Suzuki, Hayato (Chubu University), Shimomura, Kota (Chubu University), Hirakawa, Tsubasa (Chubu University), Yamashita, Takayoshi (Chubu University), Fujiyoshi, Hironobu (Chubu University)

Enhancing Navigation Text Generation and Visual Explanation Using Spatio-Temporal Scene Graphs with Graph Attention Networks

Scheduled for presentation during the Regular Session "S29c-Human Factors and Human Machine Interaction in Automated Driving" (TH-LA-T29), Thursday, November 20, 2025, 16:40−17:00, Currumbin

2025 IEEE 28th International Conference on Intelligent Transportation Systems (ITSC), November 18-21, 2025, Gold Coast, Australia

This information is tentative and subject to change. Compiled on October 18, 2025

Keywords Deep Learning for Scene Understanding and Semantic Segmentation in Autonomous Vehicles, Human-Machine Interaction Systems for Enhanced Driver Assistance and Safety, AI, Machine Learning for Real-time Traffic Flow Prediction and Management

Abstract

Navigation systems are widely used in modern vehicles. However, conventional approaches that rely on static map information struggle to adapt to dynamic changes in the surrounding environment.

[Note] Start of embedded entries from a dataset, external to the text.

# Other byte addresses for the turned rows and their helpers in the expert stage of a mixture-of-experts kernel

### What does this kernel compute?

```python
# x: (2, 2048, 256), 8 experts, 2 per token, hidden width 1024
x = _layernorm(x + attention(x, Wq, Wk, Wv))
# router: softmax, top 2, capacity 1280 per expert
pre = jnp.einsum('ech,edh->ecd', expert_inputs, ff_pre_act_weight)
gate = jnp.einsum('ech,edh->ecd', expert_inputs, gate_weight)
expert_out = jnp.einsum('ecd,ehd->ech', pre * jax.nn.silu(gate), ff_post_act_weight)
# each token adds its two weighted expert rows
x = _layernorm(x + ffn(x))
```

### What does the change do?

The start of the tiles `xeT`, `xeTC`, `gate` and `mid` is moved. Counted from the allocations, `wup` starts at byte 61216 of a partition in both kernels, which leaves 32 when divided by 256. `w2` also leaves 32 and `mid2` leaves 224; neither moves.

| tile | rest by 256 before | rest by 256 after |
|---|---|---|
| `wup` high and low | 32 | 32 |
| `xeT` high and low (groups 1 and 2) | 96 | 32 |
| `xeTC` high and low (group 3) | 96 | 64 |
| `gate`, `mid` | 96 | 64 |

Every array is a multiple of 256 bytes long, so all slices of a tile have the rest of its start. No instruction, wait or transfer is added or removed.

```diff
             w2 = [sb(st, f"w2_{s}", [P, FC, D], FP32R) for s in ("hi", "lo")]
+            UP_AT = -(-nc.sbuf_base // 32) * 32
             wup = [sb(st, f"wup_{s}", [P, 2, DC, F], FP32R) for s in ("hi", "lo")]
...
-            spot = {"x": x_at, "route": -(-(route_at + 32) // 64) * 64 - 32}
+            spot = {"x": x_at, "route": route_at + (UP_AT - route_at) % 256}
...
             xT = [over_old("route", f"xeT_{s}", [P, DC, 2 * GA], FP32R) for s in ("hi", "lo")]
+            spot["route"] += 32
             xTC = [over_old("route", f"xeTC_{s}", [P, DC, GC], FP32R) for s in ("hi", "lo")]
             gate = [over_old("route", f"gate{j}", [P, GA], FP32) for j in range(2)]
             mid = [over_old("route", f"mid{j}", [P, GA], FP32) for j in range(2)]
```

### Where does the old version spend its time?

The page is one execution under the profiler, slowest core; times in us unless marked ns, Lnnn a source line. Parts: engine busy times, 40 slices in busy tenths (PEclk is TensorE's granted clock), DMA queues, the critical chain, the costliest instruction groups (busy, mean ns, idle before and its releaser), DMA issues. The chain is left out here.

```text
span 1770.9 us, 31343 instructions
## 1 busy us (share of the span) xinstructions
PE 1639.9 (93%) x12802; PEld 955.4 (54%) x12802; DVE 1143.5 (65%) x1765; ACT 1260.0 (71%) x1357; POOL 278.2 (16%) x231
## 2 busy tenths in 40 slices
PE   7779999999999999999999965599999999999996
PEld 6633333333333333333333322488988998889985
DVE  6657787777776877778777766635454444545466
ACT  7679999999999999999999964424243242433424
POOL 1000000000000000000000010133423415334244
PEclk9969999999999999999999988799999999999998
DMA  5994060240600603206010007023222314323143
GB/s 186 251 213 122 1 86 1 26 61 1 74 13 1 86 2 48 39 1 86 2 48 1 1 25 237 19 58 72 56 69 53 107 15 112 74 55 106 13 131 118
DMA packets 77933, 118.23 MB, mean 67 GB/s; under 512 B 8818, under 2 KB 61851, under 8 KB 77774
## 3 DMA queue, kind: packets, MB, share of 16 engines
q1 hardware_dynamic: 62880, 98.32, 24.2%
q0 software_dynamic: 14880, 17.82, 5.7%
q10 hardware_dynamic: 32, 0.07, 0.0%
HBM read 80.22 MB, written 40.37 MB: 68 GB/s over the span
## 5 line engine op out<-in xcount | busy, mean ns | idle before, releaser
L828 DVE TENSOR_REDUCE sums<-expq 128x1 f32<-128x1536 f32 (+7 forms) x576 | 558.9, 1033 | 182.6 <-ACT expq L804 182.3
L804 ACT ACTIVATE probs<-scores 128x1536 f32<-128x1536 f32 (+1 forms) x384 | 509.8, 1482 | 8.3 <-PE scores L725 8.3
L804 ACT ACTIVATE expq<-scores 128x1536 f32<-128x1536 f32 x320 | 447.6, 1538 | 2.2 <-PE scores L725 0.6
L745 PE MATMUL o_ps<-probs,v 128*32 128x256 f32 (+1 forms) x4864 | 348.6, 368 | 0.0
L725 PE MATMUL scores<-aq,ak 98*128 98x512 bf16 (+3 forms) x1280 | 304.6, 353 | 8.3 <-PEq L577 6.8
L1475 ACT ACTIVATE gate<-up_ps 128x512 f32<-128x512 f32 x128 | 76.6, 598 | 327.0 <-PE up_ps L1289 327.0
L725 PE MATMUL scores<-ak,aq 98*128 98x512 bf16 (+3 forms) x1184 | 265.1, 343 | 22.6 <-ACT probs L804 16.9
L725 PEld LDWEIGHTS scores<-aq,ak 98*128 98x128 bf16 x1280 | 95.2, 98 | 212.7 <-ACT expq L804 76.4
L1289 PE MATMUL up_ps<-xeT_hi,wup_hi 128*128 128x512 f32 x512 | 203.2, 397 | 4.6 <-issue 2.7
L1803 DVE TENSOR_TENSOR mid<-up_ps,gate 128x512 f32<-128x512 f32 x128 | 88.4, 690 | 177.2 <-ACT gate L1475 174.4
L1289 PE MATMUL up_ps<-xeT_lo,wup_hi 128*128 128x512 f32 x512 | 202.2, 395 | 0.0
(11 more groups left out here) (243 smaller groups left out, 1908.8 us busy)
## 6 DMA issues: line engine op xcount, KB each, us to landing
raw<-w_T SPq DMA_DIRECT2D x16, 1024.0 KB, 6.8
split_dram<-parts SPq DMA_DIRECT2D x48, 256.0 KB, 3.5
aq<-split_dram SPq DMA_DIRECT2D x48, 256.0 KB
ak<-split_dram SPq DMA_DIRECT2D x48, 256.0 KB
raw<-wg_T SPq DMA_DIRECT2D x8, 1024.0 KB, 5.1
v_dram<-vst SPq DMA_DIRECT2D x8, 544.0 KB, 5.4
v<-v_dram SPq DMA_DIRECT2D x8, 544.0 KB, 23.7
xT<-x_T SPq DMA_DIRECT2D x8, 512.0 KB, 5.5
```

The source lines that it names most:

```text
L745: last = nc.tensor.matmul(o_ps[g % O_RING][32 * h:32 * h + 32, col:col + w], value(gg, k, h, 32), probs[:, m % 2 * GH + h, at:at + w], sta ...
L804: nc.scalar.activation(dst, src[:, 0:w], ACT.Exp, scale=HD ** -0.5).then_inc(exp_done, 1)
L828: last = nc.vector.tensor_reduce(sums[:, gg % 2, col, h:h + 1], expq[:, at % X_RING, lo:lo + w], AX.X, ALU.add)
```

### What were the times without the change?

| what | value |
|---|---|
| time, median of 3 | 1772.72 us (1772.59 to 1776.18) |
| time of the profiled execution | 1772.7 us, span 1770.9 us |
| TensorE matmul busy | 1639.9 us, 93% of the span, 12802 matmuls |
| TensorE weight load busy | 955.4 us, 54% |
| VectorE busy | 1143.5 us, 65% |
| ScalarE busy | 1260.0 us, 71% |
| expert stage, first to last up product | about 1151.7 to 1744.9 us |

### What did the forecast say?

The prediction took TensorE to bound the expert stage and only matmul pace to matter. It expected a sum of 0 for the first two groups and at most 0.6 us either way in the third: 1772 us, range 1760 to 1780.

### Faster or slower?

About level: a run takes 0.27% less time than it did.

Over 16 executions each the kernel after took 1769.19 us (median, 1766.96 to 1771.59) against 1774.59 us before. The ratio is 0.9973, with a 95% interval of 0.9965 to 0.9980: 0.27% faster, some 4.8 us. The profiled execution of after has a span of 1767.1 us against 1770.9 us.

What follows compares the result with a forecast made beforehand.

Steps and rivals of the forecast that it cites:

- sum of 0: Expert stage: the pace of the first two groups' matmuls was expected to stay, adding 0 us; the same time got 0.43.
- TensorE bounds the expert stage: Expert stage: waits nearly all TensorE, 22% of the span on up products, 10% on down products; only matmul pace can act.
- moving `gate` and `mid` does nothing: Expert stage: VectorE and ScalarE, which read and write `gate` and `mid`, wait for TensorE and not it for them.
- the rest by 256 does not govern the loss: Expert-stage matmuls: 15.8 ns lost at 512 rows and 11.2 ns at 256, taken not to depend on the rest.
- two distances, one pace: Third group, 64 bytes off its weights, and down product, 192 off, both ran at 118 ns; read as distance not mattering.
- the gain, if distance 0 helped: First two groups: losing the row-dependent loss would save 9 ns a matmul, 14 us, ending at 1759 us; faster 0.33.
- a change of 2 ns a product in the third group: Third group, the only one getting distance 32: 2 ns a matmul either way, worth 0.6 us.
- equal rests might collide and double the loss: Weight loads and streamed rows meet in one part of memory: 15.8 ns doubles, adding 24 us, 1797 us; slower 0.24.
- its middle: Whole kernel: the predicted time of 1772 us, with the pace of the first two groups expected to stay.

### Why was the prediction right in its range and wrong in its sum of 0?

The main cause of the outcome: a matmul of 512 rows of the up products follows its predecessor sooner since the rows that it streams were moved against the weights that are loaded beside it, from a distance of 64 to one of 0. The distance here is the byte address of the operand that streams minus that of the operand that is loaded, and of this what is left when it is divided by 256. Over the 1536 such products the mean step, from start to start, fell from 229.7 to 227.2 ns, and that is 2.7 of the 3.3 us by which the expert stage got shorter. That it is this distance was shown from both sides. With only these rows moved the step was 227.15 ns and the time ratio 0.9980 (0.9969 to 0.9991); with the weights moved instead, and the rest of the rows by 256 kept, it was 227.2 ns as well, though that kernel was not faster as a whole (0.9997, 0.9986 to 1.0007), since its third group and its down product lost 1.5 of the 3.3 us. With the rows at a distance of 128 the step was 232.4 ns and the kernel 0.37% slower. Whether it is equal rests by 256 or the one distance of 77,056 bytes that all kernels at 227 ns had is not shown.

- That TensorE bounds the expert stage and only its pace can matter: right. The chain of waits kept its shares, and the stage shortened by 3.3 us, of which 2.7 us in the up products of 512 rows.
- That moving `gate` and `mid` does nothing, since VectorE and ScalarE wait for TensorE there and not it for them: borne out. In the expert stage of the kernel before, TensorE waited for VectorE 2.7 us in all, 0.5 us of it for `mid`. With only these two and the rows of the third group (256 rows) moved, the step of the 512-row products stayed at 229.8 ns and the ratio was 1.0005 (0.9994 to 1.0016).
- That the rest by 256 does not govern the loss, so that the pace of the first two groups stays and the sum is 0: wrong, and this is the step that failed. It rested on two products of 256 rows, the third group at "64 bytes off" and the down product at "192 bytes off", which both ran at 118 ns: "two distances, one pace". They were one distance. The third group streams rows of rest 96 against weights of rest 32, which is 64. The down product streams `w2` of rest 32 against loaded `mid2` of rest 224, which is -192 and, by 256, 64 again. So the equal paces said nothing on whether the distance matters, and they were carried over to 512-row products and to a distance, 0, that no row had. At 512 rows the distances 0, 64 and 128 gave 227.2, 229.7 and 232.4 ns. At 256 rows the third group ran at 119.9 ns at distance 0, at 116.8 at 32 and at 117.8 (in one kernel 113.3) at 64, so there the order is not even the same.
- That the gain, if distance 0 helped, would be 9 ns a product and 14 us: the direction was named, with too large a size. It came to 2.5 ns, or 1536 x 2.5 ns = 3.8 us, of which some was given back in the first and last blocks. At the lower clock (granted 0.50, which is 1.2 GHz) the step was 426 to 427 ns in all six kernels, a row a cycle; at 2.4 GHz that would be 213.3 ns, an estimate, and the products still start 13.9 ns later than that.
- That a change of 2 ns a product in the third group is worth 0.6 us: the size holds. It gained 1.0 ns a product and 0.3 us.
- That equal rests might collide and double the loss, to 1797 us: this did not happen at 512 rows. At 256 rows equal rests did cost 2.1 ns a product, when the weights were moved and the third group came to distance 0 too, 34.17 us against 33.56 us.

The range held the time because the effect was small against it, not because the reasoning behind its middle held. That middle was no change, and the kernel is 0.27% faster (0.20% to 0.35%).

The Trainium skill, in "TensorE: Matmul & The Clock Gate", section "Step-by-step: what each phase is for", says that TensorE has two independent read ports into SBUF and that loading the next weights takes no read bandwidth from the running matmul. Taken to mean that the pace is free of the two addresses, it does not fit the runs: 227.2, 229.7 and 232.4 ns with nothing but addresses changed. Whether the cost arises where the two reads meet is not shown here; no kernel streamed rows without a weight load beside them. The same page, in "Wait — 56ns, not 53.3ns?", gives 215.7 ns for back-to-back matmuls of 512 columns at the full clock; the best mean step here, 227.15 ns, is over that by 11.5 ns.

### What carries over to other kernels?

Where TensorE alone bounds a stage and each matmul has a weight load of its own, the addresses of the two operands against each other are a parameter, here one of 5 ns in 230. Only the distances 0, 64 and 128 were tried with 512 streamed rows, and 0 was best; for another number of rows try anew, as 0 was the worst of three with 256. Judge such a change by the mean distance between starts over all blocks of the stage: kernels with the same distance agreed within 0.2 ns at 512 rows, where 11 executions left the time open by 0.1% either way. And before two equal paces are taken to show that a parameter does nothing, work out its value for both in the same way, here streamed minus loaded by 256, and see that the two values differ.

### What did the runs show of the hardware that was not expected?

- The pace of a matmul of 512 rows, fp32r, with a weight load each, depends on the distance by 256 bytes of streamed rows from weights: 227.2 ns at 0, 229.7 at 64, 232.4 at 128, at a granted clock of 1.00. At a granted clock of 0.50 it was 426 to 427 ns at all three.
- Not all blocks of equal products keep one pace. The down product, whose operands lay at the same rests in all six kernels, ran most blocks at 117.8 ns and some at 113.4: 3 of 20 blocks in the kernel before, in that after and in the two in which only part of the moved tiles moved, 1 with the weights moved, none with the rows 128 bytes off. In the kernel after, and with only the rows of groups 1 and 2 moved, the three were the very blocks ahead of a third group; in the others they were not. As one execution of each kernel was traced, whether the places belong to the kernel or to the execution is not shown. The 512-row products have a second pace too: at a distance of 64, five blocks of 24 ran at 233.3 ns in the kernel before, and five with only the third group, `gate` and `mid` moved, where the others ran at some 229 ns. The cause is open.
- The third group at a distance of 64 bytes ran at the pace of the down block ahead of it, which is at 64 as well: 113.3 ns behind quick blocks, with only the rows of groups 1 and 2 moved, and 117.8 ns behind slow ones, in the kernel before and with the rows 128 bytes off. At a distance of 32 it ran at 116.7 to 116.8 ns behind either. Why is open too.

To address this limitation, human-like guidance has attracted increasing attention as a method that leverages image recognition to interpret driving scenes and generate natural-language navigation in a human-like manner. Scene graphs, which structurally represent relationships among objects, have proven effective for this task. However, existing methods often rely on high-dimensional visual features, posing challenges in terms of interpretability and scalability. In this study, we propose a novel approach for generating navigation text by constructing a spatio-temporal scene graph using only object positions and class labels as node information. This enables a more compact and interpretable graph representation. The proposed system generates natural navigation using a graph-to-text model based on Graph Attention Networks (GAT). Furthermore, we incorporate vehicle motion information at intersections into the graph and introduce mechanisms to enhance attention to important nodes, enabling visual interpretation of the model's decision-making process through attention visualization. Experimental results show that the proposed method achieves better performance than existing Convolutional Neural Network (CNN)- and Transformer-based approaches, particularly in the integration of long-term temporal information for text generation.